Think Alerts, and you can begin to imagine other ways they can help
How much time could a business save if the accounting system could monitor inventory levels for top selling items and automatically send a reorder request to the vendor when quantities fall below a specified level? You can quickly lose customers when a product is out of stock, but you never lose the opportunity to sell if your systems are smart enough to keep popular items in stock.
How could an Alert help a restaurant supplier reduce its spoilage costs for food? In most cases, the meats and almost all the dry products sold have expiration dates. If they were set up with lots, which is common in an integrated accounting system like Microsoft Dynamics GP, then the expiration date for all items is stored when the information is entered or imported. Lots are very effective in reducing spoilage since they can sort by date. Add in the BAM tool, in this case, known as Business Alerts, to shoot off an e-mail to the inventory control manager when the date on a lot is within 30 days of expiration. No pun intended, but watch how that beefs up the bottom line.
How about Business Alerts as a money maker. It would be if you tied it to collections. It’s easy for a customer to fall behind in payments, but not when the VP gets an alert each time a customer is 60 days past due. And if protecting a good credit rating is important, a Business Alert can also e-mail the owner if a vendor payment is more than seven days past due.
While Business Alerts can be effective, they can also be addictive. But that’s okay if it helps your business. It is best to start small. Basic needs could be as simple as sending an alert to the sales department when a quote is about to expire, or, to help remember birthdays or anniversaries. An e-mail sent to the right team member gets the right information in the right hands in a timely manner.

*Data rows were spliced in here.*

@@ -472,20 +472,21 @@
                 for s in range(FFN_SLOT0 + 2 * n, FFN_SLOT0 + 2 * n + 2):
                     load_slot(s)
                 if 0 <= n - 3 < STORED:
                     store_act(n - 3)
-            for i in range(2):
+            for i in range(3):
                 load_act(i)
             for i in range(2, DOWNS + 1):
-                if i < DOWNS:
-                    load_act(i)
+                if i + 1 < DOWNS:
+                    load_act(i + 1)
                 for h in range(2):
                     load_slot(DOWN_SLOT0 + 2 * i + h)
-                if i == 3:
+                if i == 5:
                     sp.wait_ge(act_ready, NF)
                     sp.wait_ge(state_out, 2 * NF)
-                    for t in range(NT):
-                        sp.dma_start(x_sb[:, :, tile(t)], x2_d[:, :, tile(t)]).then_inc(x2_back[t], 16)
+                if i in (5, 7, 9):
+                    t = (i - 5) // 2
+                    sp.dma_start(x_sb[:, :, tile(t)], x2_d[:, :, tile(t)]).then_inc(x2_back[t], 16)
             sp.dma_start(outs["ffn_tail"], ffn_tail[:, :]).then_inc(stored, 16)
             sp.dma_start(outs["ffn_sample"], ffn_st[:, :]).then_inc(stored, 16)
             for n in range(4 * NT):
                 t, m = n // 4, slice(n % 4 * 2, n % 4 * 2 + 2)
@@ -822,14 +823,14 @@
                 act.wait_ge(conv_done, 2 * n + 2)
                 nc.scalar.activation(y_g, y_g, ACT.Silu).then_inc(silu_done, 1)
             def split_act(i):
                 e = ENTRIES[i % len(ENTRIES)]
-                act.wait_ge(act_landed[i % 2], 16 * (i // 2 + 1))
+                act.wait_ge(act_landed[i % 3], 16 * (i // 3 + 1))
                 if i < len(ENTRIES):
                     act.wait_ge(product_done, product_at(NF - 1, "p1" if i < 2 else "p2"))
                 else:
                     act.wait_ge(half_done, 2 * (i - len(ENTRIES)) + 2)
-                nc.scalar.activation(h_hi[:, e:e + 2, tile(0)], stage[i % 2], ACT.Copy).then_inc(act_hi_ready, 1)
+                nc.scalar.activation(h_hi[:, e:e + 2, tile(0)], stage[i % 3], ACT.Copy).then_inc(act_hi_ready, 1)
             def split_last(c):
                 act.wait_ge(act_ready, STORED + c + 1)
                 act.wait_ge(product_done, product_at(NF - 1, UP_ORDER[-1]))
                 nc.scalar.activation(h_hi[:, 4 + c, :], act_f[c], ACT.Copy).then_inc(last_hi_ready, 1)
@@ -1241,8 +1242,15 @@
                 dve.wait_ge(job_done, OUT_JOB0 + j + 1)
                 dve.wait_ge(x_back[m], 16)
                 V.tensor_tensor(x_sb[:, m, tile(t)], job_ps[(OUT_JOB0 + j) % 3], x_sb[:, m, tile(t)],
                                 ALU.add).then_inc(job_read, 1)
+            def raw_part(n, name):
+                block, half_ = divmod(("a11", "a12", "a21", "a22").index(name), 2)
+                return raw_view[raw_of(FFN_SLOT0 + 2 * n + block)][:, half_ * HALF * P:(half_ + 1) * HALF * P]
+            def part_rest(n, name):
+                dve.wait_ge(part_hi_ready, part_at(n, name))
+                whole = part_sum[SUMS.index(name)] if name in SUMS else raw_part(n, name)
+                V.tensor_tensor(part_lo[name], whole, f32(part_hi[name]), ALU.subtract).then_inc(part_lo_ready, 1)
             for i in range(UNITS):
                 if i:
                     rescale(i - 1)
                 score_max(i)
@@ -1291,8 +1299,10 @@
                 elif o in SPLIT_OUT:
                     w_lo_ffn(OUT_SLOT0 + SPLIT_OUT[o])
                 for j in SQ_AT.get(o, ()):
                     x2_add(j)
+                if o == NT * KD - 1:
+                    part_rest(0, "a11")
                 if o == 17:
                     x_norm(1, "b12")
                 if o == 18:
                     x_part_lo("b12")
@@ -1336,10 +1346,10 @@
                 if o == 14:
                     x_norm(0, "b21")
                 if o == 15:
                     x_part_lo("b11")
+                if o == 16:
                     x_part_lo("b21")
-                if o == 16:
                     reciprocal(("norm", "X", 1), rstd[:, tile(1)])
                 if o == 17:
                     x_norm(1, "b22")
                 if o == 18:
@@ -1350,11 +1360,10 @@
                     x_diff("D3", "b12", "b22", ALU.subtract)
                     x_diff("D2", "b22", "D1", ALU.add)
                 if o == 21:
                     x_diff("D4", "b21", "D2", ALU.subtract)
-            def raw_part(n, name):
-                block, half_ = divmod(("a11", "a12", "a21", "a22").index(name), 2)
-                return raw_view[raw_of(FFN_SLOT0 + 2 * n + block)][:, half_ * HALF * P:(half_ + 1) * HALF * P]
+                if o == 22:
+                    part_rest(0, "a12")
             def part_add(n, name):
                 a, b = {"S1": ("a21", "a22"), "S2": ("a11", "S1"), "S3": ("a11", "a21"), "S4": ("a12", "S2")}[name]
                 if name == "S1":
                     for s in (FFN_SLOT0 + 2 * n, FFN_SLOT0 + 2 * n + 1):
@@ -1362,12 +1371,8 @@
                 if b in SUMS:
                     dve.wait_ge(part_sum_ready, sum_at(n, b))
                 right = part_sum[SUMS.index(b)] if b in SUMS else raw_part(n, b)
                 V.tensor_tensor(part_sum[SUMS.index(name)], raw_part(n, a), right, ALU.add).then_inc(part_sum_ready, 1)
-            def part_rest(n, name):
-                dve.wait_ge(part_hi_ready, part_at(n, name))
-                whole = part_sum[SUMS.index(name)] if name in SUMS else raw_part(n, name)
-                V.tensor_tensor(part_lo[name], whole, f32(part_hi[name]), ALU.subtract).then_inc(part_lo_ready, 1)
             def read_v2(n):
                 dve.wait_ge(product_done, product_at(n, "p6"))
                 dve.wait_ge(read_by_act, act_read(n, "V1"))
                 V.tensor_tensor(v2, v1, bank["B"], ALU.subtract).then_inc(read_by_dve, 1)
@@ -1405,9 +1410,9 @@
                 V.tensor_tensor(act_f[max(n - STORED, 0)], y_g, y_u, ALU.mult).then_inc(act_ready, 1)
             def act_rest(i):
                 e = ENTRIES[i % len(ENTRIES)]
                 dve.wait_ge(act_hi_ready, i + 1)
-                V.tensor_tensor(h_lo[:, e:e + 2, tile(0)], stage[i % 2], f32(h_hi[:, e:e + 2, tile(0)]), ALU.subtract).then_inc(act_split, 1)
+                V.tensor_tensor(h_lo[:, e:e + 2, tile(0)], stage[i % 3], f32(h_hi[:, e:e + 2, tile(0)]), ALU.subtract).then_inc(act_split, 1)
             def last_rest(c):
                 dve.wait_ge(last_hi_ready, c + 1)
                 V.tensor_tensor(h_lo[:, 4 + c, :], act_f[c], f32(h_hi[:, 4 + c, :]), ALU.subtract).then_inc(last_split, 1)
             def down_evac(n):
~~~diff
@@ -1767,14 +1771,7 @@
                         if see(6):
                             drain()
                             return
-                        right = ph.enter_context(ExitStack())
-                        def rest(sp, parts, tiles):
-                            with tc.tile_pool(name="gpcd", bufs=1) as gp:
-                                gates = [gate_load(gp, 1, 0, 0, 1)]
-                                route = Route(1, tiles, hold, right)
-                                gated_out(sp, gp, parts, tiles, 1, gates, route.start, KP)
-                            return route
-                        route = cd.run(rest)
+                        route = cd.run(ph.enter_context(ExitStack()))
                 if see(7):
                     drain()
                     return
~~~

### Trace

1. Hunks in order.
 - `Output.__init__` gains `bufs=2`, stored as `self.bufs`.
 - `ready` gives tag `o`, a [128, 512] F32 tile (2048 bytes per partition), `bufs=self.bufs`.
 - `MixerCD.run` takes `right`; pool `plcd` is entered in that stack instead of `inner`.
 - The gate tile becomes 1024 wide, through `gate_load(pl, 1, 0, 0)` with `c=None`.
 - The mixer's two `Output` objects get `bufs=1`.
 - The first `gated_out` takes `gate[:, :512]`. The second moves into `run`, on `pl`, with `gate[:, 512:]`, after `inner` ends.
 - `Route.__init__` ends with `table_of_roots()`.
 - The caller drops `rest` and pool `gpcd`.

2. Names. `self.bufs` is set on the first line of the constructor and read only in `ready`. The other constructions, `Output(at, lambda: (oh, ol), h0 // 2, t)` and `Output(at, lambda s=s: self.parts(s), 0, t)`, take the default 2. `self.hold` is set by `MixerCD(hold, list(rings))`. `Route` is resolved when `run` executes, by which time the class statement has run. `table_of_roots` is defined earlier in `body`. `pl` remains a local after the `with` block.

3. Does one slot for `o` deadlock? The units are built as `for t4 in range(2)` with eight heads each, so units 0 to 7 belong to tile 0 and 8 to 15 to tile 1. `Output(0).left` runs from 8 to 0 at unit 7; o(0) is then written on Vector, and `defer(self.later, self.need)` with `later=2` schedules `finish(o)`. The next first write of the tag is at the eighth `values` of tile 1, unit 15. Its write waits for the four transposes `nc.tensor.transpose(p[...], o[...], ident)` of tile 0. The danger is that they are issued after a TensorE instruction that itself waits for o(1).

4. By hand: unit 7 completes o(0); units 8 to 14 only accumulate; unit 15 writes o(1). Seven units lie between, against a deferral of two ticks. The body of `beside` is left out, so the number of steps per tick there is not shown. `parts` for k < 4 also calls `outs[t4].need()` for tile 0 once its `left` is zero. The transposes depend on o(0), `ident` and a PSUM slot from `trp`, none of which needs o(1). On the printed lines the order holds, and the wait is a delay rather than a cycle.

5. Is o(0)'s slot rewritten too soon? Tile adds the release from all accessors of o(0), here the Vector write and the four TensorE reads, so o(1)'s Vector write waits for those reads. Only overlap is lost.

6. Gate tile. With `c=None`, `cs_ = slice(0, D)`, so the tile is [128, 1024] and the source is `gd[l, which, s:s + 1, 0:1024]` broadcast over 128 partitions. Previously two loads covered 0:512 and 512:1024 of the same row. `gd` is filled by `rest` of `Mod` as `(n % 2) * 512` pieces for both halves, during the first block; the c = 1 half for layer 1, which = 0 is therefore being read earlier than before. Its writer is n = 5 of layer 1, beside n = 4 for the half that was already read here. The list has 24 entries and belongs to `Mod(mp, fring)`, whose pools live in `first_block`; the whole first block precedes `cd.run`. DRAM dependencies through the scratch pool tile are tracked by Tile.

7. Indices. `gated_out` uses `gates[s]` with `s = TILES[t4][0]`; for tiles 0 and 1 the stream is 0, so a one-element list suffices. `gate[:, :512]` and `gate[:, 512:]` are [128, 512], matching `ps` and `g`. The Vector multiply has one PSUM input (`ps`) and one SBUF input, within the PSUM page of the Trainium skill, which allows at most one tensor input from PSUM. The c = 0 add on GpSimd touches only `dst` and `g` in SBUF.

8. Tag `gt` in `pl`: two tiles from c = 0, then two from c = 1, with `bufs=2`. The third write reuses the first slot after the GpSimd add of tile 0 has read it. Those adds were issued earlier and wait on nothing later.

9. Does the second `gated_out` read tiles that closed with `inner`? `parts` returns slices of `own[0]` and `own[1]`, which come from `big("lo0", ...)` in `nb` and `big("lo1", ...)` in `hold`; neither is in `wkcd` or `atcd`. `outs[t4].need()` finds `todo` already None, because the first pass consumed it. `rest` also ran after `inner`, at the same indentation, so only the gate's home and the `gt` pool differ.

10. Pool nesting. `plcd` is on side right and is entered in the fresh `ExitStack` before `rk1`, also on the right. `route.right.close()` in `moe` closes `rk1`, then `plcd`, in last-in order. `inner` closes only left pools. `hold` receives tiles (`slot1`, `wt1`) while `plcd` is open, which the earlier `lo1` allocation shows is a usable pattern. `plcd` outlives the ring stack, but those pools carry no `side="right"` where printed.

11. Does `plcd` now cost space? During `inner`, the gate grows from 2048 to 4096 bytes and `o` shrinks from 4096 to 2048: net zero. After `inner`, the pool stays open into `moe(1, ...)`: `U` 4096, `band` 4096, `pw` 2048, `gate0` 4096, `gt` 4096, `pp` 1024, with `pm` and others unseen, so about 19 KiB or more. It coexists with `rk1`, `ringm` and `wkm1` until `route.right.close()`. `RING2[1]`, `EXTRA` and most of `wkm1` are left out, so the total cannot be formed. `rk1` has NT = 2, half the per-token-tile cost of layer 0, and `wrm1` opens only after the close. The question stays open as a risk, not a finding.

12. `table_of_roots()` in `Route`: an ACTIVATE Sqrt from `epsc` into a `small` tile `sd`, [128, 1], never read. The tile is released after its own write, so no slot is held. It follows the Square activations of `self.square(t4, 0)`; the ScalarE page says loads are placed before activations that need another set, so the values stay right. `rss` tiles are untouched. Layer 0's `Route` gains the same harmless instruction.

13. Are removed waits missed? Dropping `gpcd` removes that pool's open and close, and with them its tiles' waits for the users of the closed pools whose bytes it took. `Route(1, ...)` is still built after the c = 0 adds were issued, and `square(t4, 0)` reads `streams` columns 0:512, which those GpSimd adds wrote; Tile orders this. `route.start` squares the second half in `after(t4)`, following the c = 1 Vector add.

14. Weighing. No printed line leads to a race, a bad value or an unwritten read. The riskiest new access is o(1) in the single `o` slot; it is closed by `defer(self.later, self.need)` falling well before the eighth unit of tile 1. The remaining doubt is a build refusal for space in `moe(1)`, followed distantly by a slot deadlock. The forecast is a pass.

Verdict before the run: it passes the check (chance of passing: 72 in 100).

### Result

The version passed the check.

Software publishers have been adding alerts for some time, but often they are not well publicized among all the other features and benefits touted. Sometimes there is a cost, but often they are included in many of today’s Business Management and Accounting systems. The popular term is Business Alerts, championed by the likes of Sage MAS 90 or MAS 200, and by Microsoft in Dynamics GP. QuickBooks and MAS 500 alike refer to them simply as Alerts.
There is also a class of BAM products that integrates with a variety of systems with directly written links or use of Software Development Kits (SDKs). These historically have been more costly and geared to larger companies. This is not the case anymore. A Vinyardsoft product called KnowledgeSync serves the middle market. Microsoft also has SQL Server Alerts as an inherent part of Microsoft SQL, which monitors events on your SQL server. Our clients get the benefit of an alert when hard disk space is getting critically low. It prevents a system lockup and damaged data by allowing the issue to be addressed before the hard drive fills up completely.
Think Alerts and you’ll do more than just scratch the surface, as this column has done. What business activity do you want to monitor? Yours may not bring as much publicity as one of Emerils’s BAMs!, especially when it is followed by a hot plate showcasing the recipe. Still, a well thought out Business Alert will keep you on top of the vital business information you need before it gets cold. BAM!!